BookcaseBMJ 1999; 318 doi: https://doi.org/10.1136/bmj.318.7177.201a (Published 16 January 1999) Cite this as: BMJ 1999;318:201
The partial pressure of oxygen at the top of Mont Blanc, the highest mountain in Europe but a molehill by Himalayan standards, is only half that at sea level. So it's hardly surprising that mountain climbing is physiologically challenging. The High Altitude Medicine Handbook (Radcliffe Medical Press, £17.95, ISBN 1 857752147) gives a clear account of acute mountain sickness and its complications, pulmonary and cerebral oedema, and is required reading for expedition doctors or anyone else planning to go trekking in a high altitude area.
Adrian Desmond's much praised Huxley: The Devil's Disciple is now available in paperback (Penguin Books, £10.99, ISBN 0 140173099). If, like me, you knew little more of T H Huxley than his reputation as Darwin's bulldog, this biography will reveal an energetic and complicated man who played a pivotal role in Victorian science.
American student texts often seem to present information in a more attractive and imaginative way than their British equivalents. Understanding Acid-Base (Williams and Wilkins, £19.95, ISBN 0 683182722) is a good example. The chapters are short, illustrated with many simple diagrams, and each contains a brief summary of the main ideas. All of the five sections end with a self assessment quiz. It's strongly clinically oriented, but there is a substantial appendix for anyone wanting to go deeper into understanding the chemistry.
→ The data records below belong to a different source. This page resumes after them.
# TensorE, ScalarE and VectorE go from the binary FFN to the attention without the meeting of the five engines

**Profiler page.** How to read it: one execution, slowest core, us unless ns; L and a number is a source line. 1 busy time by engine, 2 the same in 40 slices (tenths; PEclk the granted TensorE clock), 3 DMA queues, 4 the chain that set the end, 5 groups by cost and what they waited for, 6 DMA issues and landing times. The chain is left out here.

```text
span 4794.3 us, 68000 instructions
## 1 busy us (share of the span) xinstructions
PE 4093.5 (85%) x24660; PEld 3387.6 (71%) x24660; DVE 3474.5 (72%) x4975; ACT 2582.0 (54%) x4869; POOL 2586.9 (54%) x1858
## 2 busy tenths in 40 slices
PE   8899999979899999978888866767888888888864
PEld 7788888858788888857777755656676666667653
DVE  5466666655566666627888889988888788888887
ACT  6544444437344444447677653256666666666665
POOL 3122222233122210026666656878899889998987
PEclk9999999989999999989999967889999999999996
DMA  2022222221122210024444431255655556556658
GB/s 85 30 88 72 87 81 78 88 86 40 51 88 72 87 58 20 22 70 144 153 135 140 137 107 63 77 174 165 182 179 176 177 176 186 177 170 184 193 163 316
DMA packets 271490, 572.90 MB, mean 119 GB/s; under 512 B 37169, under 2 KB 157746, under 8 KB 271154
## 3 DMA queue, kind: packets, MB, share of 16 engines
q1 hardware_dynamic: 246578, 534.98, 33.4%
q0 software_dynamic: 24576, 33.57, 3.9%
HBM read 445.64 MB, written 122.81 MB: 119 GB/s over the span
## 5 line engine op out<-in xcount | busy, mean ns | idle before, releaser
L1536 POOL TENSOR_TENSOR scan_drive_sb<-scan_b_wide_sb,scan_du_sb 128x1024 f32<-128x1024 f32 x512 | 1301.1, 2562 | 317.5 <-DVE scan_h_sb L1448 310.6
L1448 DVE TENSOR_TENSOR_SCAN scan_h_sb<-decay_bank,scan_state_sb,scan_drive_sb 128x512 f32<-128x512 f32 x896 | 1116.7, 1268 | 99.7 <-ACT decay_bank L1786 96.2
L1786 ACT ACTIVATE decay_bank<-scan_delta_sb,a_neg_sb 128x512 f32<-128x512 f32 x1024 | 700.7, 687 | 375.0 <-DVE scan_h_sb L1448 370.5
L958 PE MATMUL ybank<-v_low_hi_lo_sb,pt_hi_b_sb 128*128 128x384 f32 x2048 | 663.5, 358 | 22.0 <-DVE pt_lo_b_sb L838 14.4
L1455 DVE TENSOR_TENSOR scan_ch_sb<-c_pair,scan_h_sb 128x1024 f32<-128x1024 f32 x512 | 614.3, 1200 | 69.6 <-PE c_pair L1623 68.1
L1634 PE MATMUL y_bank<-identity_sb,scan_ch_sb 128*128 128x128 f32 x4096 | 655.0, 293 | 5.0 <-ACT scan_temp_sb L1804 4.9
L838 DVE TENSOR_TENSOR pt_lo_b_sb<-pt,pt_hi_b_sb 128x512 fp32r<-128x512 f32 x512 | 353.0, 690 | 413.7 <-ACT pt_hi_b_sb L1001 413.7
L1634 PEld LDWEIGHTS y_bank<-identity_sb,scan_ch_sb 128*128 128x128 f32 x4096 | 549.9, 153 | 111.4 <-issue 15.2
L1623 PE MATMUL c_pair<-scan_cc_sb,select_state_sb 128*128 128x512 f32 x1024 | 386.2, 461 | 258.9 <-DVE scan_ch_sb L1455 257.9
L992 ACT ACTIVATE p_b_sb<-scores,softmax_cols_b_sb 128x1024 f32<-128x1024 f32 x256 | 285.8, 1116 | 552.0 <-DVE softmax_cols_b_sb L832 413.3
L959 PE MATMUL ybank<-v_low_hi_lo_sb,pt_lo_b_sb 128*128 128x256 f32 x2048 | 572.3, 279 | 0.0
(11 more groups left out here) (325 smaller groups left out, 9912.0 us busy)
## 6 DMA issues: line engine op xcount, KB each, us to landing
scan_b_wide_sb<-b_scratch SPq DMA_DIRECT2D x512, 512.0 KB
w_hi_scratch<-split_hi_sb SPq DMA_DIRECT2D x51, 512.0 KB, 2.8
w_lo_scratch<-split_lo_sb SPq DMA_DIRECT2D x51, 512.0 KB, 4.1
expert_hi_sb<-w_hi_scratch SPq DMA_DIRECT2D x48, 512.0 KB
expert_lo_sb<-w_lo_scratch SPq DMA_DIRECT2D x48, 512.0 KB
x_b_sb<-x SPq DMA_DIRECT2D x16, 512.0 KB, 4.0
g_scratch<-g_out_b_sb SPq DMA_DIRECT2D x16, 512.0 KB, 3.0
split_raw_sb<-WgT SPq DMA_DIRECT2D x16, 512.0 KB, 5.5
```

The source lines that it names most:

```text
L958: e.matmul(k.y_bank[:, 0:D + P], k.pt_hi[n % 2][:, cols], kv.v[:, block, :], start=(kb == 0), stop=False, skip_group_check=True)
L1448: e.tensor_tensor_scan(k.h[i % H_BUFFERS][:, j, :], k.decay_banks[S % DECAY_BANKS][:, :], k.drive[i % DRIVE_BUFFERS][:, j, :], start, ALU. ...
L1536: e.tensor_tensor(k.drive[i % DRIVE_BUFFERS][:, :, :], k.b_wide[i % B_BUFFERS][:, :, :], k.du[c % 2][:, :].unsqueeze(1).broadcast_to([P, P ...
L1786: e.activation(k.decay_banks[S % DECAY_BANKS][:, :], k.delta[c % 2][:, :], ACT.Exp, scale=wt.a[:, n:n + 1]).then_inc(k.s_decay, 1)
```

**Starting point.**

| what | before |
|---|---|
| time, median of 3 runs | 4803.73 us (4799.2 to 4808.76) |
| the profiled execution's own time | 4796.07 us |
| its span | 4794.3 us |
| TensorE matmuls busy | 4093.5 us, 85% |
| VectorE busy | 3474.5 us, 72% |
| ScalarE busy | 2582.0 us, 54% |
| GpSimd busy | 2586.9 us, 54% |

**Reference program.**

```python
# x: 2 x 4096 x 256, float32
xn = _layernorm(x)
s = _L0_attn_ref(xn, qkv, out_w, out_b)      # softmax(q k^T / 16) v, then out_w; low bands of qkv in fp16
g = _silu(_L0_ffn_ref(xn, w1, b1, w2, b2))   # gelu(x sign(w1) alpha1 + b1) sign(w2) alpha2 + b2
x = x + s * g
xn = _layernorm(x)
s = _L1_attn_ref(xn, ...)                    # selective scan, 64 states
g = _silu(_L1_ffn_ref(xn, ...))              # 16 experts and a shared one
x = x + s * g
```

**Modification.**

Among the darker secrets of medical research are the experiments performed in the Holmesberg prison in Philadelphia from the early 1950s to the mid-1970s. Acres of Skin (Routledge, £18.99, ISBN 0 415919908) tells how hundreds of prisoners were used as guinea pigs to test the biological effects of chemicals, drugs, and ionising radiation. It's much more than a horror story. The book explores why prisoners acquiesced in their own exploitation and how medical colleagues either conspired not to notice what was going on or developed a disturbing willingness to experiment on some of society's most vulnerable members.
In Henry IV, Shakespeare described sleep as nature's soft nurse. But the frequency with which people whinge about sleeping poorly suggests that this perception is far from universal. The medical treatment of sleep disorders is developing rapidly. Sleep disorders: Diagnosis and Treatment (Humana Press, £55, ISBN 0 896035271) deals with the common complaint of insomnia as well as the rarer conditions of obstructive sleep apnoea, narcolepsy, and nocturnal myoclonus.